TO DO: Below are records; copy exactly the line containing "local_out(len(WORK) - 1)" and every line after it, through the last.

☆ ☆ ☆ ☆

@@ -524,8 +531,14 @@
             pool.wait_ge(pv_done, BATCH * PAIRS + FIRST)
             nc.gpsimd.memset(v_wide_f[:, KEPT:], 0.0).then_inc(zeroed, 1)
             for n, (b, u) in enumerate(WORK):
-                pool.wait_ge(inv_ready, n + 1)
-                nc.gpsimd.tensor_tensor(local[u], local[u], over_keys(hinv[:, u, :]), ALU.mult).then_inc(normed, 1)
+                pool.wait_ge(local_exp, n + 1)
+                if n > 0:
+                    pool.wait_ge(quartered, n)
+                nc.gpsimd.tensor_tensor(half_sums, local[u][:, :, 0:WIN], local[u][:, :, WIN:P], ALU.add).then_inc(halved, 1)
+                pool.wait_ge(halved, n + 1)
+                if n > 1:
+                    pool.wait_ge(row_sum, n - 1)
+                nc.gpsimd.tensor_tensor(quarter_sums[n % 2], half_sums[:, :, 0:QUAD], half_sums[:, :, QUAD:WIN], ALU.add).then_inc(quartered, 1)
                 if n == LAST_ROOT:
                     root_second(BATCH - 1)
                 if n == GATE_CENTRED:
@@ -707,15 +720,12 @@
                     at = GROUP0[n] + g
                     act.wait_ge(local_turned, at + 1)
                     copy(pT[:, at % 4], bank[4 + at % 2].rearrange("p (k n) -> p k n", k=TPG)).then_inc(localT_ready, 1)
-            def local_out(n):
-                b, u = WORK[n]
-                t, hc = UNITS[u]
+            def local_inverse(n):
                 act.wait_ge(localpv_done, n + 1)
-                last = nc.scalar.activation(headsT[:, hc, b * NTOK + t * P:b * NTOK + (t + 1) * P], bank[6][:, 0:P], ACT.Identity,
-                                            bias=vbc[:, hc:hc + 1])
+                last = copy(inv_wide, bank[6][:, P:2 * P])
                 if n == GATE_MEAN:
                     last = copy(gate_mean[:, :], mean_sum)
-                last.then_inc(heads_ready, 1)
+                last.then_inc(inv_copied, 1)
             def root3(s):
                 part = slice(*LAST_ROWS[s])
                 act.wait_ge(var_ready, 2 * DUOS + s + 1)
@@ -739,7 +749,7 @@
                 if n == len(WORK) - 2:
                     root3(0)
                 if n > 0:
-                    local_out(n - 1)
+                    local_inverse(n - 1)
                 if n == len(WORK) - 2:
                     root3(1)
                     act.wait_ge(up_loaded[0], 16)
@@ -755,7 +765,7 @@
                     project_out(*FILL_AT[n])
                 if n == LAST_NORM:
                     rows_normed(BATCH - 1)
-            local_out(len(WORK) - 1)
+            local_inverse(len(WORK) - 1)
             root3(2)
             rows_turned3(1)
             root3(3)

☆ ☆ ☆ ☆

TASK RESULT:
-            local_out(len(WORK) - 1)
+            local_inverse(len(WORK) - 1)
             root3(2)
             rows_turned3(1)
             root3(3)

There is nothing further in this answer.